Mental health funding a hole in gun law

Dan Glaun

The recently enacted state gun control law is requiring mental health practitioners to report potentially dangerous patients at a time when shrinking budgets are resulting in fewer people gaining access to care, according to a regional mental health group based in Lake Success. 

Janet Susin, the president of the National Alliance on Mental Illness Queens/Nassau, said the quality of care for New York’s mentally ill population has been in a state of long-term decline that significantly reduces the system’s ability to deter gun violence.

“It’s much worse than it was 20 years ago,” Susin said. 

In the month since the mass shooting at a Connecticut elementary school, the debate over gun control has been paralleled by questions surrounding the mental health system in the United States, as lawmakers consider how to prevent future killings. 

The state psychiatric hospital system has been in decline for decades, said Susin, describing how the system treated 95,000 patients during its 1960s heydey and currently treats under 4,000. And though the savings from closing those hospitals were intended to support community mental health programs, Susin said, those funds are no longer sufficient. 

“That amount of money was finite – it was supposed to be available for every year, but costs go up,” she said.

Now, costs are shifted the Medicaid and the federal government, hospital stays are shorter, and access to mental health treatment is dwindling, according to Susin.

The state law’s reporting provision mandates that therapists report patients who the believe pose a credible threat to themselves or others to a mental health director, who would then be required to report serious cases to the state. Patients could then have any guns confiscated and gun permits revoked.

The gun law passed last week by the state Legislature also strengthens and extends Kendra’s Law – legislation, passed in 1999 after a mentally ill person pushed Kendra Webdale off a subway platform to her death, that allows judges to force people at risk of harming themselves or others to undergo outpatient psychiatric treatment.

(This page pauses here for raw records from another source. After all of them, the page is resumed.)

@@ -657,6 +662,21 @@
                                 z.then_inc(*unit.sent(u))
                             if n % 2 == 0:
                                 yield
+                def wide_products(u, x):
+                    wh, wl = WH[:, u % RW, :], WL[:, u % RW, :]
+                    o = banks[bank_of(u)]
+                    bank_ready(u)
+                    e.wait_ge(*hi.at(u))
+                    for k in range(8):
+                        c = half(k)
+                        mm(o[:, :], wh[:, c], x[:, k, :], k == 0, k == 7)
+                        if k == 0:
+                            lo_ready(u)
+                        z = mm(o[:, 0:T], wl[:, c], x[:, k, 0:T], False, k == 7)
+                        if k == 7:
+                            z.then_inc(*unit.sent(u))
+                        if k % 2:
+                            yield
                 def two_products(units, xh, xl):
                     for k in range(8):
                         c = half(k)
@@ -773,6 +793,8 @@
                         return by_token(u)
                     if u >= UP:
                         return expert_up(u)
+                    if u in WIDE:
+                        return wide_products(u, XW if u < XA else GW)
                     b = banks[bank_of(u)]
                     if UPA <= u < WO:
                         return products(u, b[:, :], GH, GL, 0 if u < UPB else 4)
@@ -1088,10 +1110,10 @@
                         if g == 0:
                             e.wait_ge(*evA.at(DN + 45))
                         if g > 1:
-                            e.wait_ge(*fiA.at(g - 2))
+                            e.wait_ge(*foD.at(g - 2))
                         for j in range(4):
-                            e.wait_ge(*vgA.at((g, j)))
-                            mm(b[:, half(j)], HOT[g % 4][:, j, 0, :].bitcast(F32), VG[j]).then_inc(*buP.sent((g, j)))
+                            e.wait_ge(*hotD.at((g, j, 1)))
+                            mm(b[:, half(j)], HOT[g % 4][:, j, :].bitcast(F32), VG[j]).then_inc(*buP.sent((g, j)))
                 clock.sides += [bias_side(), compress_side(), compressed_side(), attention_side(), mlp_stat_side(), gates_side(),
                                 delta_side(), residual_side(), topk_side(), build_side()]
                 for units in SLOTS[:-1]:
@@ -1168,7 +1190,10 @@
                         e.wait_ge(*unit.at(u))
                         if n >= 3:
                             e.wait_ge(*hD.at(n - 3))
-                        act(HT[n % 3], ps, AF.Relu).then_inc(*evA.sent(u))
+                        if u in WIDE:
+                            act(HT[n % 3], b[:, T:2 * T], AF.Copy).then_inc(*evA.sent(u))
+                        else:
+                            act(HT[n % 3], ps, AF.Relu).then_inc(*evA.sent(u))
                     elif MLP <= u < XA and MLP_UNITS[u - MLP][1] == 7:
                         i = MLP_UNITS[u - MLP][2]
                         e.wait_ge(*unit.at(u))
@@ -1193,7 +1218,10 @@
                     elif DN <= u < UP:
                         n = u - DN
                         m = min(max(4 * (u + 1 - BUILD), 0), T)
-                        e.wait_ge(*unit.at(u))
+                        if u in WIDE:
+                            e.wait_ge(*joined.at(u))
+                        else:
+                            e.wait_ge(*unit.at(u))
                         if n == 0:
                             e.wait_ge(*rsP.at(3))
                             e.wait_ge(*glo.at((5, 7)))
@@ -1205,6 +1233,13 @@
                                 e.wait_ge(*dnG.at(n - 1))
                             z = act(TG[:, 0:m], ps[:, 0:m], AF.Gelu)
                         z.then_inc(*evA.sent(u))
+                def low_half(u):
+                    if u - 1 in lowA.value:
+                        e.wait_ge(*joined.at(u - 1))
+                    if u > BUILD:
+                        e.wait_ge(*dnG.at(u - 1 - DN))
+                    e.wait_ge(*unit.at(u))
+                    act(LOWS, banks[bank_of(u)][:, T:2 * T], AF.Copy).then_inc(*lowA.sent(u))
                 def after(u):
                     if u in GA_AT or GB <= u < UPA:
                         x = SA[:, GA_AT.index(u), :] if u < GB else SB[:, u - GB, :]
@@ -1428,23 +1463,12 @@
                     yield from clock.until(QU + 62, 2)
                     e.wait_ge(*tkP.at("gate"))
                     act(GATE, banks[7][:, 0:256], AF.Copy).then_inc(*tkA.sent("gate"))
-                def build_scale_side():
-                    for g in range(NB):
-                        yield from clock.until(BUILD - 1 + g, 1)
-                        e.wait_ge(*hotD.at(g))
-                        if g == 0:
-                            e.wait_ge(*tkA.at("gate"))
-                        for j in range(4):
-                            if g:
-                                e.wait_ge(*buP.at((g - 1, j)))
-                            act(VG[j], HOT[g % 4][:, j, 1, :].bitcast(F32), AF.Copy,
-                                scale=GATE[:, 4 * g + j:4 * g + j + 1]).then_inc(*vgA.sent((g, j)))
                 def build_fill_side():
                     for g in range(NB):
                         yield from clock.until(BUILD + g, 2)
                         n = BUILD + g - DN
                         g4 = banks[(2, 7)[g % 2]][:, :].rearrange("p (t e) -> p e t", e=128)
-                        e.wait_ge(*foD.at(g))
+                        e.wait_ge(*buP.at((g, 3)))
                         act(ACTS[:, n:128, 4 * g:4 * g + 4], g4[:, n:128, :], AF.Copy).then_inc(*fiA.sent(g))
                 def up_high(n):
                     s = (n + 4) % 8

And while Susin supports Kendra’s Law, which was pushed for by NAMI when it was originally proposed, she said access to care is a more fundamental issue not currently being addressed in Albany.

“The irony of that is that the person who pushed [Webdale] was somebody… who had tried 13 different times to get help from the mental health system,” said Susin. “His problem was not resistance to treatment, his problem was he could not get appropriate services.”

Susin said she supports measures allowing parents to initiate Kendra’s Law proceedings if they feel their child requires involuntary treatment and the loosening federal privacy requirements to keep parents informed of mental health treatment.

“There are so many ways that the caregivers, the loved ones, whoever they may be, find it very difficult to get treatment for a loved one – particularly a loved one who does not know they’re ill,” Susin said.

Some mental health advocates are concerned about the new gun law’s requirement for clinicians to report dangerous patients, warning of possible harm to the doctor-patient relationship, while other support the measure.

“People troubled by suicidal or homicidal thoughts might avoid treatment, or be inhibited from speaking frankly about their impulses, if they knew they could be reported to state authorities,” wrote Columbia University professor of psychiatry Paul Appelbaum and president-elect of the American Psychiatric Association Jeffrey Lieberman in a New York Times column. “Thus, the very people who should most be in treatment may be least likely to seek it. If rates of suicide and homicide rise as a result, we should hardly be surprised.”

But DJ Jaffe, executive director of the advocacy group Mentaillnesspolicy.org, supports the provision, and told the Wall Street Journal that fears of discouraging treatment were “hyper-theoretical.”

Stigmatization of the mentally ill is a serious problem after acts of mass violence, according to Susin.

“Every time this happens it does that,” Susin said “This is always a disaster for us when there are these high profile killings.”

While people with serious mental illness are more likely to be violent during episodes of psychosis, much of that violence is in the form of self-harm and suicide, according to an article by National Institute of Mental Health Director Thomas Insel.

“We do a lot… to try to destigmatize mental illness,” said Susin. “There are so many wonderful people out there who despite their mental illness are doing terrific things, whatever their diagnosis.”

State and federal governments can do much more to improve access to care, according to Susin.

She said she supports training for educators to recognize signs of mental illness, increased funding for mental health research, regulations to force insurers to treat mental and physical health care equally and the training of additional mental health professionals.

“There’s a tremendous need for more people in the mental health field in general, and particularly in that 16-25 age group when people are more likely to develop a mental illness,” Susin said.